WHAT TO WORK ON: Every single record needs to be restated word for word.
RECORD EXCERPTS: Begin
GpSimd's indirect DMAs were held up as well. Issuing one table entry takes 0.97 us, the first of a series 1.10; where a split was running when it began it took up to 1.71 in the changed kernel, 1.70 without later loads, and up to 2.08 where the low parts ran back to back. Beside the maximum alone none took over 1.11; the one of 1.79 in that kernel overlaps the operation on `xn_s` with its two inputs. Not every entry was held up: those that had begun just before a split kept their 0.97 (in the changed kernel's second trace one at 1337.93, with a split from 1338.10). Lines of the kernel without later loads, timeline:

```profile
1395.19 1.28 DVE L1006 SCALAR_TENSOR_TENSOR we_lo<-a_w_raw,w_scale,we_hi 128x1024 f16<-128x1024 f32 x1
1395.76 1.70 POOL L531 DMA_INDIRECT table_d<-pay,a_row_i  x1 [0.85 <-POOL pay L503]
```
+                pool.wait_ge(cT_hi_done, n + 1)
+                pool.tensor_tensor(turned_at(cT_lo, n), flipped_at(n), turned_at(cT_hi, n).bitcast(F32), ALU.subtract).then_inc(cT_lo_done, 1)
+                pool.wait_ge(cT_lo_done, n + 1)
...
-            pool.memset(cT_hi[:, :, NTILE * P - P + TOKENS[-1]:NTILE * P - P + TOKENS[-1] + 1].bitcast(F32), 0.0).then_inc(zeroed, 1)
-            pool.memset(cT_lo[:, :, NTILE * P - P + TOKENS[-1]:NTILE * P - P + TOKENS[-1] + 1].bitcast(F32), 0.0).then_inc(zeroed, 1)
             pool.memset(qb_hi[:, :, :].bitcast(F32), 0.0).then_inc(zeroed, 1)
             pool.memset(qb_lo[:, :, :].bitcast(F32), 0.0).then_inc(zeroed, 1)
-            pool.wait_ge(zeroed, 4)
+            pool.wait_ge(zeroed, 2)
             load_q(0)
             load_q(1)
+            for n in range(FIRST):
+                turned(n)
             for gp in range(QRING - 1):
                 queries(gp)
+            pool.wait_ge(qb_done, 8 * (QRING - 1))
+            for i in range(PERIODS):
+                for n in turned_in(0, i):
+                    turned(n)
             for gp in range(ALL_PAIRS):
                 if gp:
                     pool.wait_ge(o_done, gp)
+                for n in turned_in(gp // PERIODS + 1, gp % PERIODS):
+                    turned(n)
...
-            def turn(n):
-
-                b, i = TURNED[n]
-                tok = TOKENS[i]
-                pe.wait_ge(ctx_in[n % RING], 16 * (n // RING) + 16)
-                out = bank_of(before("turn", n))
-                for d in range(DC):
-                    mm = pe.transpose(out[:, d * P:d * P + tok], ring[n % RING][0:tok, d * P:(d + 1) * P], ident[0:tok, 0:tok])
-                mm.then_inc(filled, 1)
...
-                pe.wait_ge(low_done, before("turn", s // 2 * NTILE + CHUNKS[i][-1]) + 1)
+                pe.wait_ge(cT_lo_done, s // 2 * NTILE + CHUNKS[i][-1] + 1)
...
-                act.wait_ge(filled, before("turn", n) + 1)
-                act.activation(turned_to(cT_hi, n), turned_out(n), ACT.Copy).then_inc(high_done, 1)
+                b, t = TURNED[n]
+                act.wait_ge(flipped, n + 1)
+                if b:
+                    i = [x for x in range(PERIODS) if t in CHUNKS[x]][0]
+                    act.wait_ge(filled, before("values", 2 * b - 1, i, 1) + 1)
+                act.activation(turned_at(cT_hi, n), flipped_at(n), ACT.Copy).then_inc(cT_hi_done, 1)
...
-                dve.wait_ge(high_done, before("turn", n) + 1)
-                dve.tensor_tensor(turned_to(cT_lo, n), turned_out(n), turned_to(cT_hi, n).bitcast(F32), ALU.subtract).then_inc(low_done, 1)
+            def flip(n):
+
RECORD EXCERPTS: End
PROBLEM SOLUTION:
GpSimd's indirect DMAs were held up as well. Issuing one table entry takes 0.97 us, the first of a series 1.10; where a split was running when it began it took up to 1.71 in the changed kernel, 1.70 without later loads, and up to 2.08 where the low parts ran back to back. Beside the maximum alone none took over 1.11; the one of 1.79 in that kernel overlaps the operation on `xn_s` with its two inputs. Not every entry was held up: those that had begun just before a split kept their 0.97 (in the changed kernel's second trace one at 1337.93, with a split from 1338.10). Lines of the kernel without later loads, timeline:

```profile
1395.19 1.28 DVE L1006 SCALAR_TENSOR_TENSOR we_lo<-a_w_raw,w_scale,we_hi 128x1024 f16<-128x1024 f32 x1
1395.76 1.70 POOL L531 DMA_INDIRECT table_d<-pay,a_row_i  x1 [0.85 <-POOL pay L503]
```
+                pool.wait_ge(cT_hi_done, n + 1)
+                pool.tensor_tensor(turned_at(cT_lo, n), flipped_at(n), turned_at(cT_hi, n).bitcast(F32), ALU.subtract).then_inc(cT_lo_done, 1)
+                pool.wait_ge(cT_lo_done, n + 1)
...
-            pool.memset(cT_hi[:, :, NTILE * P - P + TOKENS[-1]:NTILE * P - P + TOKENS[-1] + 1].bitcast(F32), 0.0).then_inc(zeroed, 1)
-            pool.memset(cT_lo[:, :, NTILE * P - P + TOKENS[-1]:NTILE * P - P + TOKENS[-1] + 1].bitcast(F32), 0.0).then_inc(zeroed, 1)
             pool.memset(qb_hi[:, :, :].bitcast(F32), 0.0).then_inc(zeroed, 1)
             pool.memset(qb_lo[:, :, :].bitcast(F32), 0.0).then_inc(zeroed, 1)
-            pool.wait_ge(zeroed, 4)
+            pool.wait_ge(zeroed, 2)
             load_q(0)
             load_q(1)
+            for n in range(FIRST):
+                turned(n)
             for gp in range(QRING - 1):
                 queries(gp)
+            pool.wait_ge(qb_done, 8 * (QRING - 1))
+            for i in range(PERIODS):
+                for n in turned_in(0, i):
+                    turned(n)
             for gp in range(ALL_PAIRS):
                 if gp:
                     pool.wait_ge(o_done, gp)
+                for n in turned_in(gp // PERIODS + 1, gp % PERIODS):
+                    turned(n)
...
-            def turn(n):
-
-                b, i = TURNED[n]
-                tok = TOKENS[i]
-                pe.wait_ge(ctx_in[n % RING], 16 * (n // RING) + 16)
-                out = bank_of(before("turn", n))
-                for d in range(DC):
-                    mm = pe.transpose(out[:, d * P:d * P + tok], ring[n % RING][0:tok, d * P:(d + 1) * P], ident[0:tok, 0:tok])
-                mm.then_inc(filled, 1)
...
-                pe.wait_ge(low_done, before("turn", s // 2 * NTILE + CHUNKS[i][-1]) + 1)
+                pe.wait_ge(cT_lo_done, s // 2 * NTILE + CHUNKS[i][-1] + 1)
...
-                act.wait_ge(filled, before("turn", n) + 1)
-                act.activation(turned_to(cT_hi, n), turned_out(n), ACT.Copy).then_inc(high_done, 1)
+                b, t = TURNED[n]
+                act.wait_ge(flipped, n + 1)
+                if b:
+                    i = [x for x in range(PERIODS) if t in CHUNKS[x]][0]
+                    act.wait_ge(filled, before("values", 2 * b - 1, i, 1) + 1)
+                act.activation(turned_at(cT_hi, n), flipped_at(n), ACT.Copy).then_inc(cT_hi_done, 1)
...
-                dve.wait_ge(high_done, before("turn", n) + 1)
-                dve.tensor_tensor(turned_to(cT_lo, n), turned_out(n), turned_to(cT_hi, n).bitcast(F32), ALU.subtract).then_inc(low_done, 1)
+            def flip(n):
+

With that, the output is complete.